That company turned out to have been Chubb Ltd. CB, the world’s largest publicly traded property-casualty insurance firm. From the third quarter of 2023 through March 30, 2024, Berkshire Hathaway bought up about 6.26% of the outstanding shares.
The end of March stake was worth about $7.11 billion as of May 20, 2024.
All other major institutional holders were almost certainly there as operators of index funds, rather than as active stock pickers.

The past decade’s results show Chubb was a well-run and growing company. Assuming current year’s estimates prove reliable EPS grew by about 121% since the end of 2014 while dividends went up 40.2% and book value increased by north of 80%.
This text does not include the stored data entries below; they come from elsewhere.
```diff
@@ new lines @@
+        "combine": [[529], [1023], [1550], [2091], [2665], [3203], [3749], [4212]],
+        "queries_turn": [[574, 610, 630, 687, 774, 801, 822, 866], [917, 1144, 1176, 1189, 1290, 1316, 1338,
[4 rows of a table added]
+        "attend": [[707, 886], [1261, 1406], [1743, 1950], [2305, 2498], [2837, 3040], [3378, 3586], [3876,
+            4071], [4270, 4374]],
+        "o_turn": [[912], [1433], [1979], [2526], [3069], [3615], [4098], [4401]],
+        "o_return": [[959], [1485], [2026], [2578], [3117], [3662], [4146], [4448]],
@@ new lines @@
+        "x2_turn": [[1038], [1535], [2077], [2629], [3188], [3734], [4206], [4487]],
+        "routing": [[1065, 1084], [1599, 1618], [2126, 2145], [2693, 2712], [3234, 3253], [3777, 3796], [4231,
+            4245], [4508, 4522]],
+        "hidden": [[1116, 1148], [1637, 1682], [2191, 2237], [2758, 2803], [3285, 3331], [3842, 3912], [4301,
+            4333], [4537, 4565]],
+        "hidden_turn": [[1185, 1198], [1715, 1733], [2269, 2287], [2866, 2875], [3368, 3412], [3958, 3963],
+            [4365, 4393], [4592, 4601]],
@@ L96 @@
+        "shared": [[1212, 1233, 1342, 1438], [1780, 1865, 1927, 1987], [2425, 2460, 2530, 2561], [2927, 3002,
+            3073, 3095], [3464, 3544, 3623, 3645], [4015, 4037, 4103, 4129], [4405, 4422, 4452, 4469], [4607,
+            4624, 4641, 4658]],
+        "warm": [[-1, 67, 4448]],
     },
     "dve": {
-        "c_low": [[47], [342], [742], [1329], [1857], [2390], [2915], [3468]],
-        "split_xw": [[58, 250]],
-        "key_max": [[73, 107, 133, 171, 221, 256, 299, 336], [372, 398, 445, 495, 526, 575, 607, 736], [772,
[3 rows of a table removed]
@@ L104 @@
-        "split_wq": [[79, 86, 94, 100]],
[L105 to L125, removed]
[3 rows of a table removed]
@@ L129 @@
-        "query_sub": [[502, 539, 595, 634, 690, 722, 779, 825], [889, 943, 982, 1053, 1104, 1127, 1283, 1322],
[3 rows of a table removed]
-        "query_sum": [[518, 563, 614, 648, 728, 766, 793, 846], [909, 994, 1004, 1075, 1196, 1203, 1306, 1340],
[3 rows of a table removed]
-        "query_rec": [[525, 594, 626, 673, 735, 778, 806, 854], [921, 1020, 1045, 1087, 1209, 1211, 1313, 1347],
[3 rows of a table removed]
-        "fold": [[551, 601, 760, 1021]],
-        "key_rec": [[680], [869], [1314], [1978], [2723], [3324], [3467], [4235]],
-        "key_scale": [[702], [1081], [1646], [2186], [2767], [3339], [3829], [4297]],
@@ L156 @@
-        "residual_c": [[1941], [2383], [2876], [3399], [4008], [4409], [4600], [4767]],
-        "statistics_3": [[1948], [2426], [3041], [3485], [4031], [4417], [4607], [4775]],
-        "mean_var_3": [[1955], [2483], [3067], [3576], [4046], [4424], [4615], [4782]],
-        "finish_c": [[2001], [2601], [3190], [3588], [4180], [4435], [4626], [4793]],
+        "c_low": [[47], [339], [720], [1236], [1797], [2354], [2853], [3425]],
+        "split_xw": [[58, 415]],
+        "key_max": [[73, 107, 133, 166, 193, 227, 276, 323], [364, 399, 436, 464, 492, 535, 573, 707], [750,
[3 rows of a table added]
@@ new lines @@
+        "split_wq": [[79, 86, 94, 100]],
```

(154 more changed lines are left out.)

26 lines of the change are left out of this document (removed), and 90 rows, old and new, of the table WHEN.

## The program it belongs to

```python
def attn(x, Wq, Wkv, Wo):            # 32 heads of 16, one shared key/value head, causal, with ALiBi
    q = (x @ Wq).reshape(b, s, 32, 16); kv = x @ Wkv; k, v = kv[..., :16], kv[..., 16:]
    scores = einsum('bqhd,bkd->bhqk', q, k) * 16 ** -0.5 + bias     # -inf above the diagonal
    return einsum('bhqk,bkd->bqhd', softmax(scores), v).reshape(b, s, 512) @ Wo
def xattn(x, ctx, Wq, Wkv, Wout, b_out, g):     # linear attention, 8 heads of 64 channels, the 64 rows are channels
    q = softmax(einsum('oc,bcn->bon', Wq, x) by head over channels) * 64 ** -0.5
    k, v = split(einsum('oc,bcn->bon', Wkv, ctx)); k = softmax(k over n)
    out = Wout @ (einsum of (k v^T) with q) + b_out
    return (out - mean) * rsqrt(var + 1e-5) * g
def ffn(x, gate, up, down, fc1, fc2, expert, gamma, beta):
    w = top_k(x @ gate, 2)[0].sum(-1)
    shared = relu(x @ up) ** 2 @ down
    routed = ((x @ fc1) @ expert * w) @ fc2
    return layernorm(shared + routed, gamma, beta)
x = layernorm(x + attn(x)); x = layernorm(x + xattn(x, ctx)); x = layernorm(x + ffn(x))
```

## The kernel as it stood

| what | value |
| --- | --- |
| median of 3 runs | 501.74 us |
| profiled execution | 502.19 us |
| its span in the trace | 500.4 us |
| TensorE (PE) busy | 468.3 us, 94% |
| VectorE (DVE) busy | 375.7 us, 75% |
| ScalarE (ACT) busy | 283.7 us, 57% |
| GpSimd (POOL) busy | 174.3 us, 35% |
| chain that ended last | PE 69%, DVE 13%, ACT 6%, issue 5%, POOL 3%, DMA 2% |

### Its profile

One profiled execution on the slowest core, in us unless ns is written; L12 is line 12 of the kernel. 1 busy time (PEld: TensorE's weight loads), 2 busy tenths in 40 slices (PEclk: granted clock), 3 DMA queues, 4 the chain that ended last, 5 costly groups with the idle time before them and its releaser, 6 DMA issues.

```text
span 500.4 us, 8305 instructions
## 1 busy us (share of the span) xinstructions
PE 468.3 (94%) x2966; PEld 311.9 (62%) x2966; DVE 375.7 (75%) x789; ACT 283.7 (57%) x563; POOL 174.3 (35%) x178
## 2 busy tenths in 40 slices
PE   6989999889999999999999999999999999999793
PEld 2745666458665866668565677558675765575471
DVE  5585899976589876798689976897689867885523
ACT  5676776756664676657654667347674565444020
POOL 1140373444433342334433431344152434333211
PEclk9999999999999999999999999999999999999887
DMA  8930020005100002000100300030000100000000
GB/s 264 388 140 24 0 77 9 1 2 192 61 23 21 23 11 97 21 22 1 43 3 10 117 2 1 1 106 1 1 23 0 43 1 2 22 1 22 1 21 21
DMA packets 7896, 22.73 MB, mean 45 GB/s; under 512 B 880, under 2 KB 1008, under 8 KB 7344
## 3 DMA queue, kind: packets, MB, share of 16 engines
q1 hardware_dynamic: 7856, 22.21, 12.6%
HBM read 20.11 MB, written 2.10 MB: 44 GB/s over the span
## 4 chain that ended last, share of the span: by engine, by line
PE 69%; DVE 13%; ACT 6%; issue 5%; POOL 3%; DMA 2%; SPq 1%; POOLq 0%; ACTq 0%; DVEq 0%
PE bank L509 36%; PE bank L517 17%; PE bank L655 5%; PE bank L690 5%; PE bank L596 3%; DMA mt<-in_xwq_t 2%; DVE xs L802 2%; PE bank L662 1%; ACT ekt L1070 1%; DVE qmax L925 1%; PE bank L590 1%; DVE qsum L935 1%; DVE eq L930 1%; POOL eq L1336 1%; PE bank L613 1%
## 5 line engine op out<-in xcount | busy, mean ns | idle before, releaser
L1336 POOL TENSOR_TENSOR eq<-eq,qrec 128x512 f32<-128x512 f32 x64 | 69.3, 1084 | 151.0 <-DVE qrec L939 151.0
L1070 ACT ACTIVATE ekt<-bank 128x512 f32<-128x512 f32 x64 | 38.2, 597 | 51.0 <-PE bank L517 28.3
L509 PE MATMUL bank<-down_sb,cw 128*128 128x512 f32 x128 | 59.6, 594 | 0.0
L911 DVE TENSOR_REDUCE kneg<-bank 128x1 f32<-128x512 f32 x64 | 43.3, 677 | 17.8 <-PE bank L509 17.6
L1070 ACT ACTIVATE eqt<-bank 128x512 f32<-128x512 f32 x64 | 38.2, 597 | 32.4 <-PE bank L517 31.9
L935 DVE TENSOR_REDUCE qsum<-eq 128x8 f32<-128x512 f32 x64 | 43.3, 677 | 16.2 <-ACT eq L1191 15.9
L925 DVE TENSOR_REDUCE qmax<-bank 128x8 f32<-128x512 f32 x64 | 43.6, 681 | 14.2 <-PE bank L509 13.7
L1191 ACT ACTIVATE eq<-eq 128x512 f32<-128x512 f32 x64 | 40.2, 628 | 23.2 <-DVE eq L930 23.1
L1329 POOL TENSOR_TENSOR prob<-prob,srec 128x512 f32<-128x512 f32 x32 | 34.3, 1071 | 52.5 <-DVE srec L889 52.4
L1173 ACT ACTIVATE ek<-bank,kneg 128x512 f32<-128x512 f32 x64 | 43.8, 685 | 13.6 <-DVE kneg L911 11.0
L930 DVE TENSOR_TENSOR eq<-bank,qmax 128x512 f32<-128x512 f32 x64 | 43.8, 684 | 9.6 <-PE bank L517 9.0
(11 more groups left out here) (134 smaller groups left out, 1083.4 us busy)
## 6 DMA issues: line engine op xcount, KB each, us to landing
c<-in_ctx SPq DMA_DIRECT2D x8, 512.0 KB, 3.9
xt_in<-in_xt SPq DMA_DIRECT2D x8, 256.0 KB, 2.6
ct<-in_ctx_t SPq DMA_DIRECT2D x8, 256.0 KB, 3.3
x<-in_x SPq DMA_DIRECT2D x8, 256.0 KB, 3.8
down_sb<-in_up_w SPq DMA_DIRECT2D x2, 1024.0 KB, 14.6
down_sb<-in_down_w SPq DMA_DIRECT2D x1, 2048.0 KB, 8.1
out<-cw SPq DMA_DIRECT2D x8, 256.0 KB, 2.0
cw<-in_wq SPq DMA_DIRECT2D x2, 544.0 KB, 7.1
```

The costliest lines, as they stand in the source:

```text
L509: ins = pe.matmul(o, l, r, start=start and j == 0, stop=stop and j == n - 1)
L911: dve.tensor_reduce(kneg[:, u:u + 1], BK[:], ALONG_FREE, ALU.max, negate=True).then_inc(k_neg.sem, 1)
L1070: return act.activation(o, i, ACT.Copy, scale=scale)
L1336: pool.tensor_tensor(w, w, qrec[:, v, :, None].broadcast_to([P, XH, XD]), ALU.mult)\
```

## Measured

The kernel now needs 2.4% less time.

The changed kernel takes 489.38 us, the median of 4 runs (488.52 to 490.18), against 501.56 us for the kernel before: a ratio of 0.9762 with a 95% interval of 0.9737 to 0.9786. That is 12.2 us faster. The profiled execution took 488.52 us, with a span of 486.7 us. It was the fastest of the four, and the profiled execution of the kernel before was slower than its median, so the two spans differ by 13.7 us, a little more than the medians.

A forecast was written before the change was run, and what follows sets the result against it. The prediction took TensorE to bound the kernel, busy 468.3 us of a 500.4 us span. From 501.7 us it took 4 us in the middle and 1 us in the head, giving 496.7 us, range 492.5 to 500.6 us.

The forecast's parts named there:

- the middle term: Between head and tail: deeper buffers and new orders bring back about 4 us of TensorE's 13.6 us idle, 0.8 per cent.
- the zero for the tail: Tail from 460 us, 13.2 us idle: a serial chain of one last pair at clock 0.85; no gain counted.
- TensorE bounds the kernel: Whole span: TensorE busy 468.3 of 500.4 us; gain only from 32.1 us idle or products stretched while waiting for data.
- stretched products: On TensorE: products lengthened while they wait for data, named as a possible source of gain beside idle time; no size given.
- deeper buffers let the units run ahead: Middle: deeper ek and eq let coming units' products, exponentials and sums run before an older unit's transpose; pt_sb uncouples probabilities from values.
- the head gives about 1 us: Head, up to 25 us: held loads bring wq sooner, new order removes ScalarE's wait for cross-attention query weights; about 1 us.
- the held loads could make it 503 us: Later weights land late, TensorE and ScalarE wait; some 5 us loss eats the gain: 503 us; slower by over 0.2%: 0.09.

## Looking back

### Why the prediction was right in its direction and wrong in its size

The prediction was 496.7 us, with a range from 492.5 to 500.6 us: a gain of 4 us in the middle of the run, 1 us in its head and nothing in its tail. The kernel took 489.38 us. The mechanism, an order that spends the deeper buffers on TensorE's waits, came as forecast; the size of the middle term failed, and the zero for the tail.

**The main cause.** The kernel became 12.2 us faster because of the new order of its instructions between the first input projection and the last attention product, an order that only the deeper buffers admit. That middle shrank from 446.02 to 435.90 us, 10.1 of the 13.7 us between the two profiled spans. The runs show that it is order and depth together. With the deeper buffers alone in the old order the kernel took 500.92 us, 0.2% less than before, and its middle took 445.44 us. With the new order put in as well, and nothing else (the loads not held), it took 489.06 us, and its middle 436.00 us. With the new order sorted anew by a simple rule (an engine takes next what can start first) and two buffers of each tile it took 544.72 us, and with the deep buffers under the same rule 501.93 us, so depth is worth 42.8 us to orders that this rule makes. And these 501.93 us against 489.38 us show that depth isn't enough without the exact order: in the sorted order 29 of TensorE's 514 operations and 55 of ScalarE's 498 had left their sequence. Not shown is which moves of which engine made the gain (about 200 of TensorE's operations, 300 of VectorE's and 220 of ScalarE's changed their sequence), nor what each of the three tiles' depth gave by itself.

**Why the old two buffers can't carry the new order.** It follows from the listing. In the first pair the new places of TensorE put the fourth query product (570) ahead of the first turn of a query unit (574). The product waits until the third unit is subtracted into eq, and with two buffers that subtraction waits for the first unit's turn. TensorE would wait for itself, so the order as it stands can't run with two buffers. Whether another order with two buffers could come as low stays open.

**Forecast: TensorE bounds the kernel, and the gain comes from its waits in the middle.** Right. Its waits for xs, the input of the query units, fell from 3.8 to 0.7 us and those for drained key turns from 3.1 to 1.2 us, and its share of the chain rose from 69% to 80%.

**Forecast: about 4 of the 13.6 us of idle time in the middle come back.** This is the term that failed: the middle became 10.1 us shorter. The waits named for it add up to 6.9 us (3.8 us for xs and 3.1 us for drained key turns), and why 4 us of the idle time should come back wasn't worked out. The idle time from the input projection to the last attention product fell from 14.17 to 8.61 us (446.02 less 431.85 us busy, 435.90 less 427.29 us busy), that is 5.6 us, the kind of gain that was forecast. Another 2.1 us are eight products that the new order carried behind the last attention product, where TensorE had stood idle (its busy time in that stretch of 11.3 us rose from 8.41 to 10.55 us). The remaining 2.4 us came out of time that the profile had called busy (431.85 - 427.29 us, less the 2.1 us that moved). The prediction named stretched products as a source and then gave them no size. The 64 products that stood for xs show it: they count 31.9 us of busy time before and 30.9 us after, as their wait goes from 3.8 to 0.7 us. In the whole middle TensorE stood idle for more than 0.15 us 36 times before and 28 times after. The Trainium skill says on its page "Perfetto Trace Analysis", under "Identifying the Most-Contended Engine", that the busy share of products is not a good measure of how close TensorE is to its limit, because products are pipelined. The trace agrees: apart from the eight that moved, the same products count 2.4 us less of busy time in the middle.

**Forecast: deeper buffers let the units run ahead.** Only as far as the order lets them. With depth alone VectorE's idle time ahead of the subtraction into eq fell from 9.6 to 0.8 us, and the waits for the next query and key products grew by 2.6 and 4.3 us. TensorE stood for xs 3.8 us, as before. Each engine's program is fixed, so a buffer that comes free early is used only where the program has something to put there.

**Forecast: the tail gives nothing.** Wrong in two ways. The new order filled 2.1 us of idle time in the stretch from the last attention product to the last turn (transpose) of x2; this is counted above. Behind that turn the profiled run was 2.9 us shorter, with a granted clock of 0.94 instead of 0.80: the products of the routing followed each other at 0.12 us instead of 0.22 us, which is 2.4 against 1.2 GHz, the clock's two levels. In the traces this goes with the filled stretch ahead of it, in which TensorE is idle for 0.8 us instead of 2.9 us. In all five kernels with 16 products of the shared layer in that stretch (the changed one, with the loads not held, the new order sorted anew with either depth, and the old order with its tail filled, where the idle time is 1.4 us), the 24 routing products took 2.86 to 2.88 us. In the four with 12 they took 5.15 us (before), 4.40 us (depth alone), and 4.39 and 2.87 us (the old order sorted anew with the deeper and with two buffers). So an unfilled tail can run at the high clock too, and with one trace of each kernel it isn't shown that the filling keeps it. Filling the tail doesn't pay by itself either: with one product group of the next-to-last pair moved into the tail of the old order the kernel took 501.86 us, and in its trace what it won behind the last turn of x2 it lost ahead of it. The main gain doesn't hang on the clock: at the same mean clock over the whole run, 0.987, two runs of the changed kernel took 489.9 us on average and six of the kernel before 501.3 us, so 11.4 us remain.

Unfortunately for investors buying in now, the stock price surged by more than the growth in fundamentals. The only way that can happen is through P/E expansion. Exactly 10 years ago CB’s P/E was 10.5x projected earnings and its yield was 2.48%. CB was changing hands for about 114.3% of book value.
As of May 20, 2024 the forward multiple sat at 12.3x while the current yield is only 1.32%. Chubb’s price to projected year-end book value is now quite high, at 169.3%.
The stock’s almost 50% upturn from a June 29, 2023 low of $183.71 to last week’s quote of $274.81 took CB from a good valuation to somewhat above many historically normalized levels.
The “Buffett Effect” which refers to traders piling into recently disclosed purchases took CB up from about $253 to as high as $275.41 in a flash, as noted on the chart below.

What Is Chubb Worth?
Here are three ways to value Chubb right now.
Normalized Price to Book Value of 125.8% (projected year-end 2024): $204.17.
Normalized P/E of 13.1 times estimated 2024 EPS = $283.88.
Reverse engineering the current $3.64 annual dividend to a historically average 2.02% = $180.20.
Two of those three methods say CB is pricey right now. Based on P/E there may be a small uptick left.
The six “best entry points” for Chubb (green-starred below) saw rallies begin from average P/Es of under 10.8x. Average yields at those moments ran 2.55%. Average Price to Book Value percentages ran just 103.3%.
Chubb’s three most obvious “should have sold” moments (red-starred) each came when the shares commanded above-typical P/Es. Yields at those times averaged sub-par levels of 1.71%. Price to BVs were elevated, at an average 150.3%.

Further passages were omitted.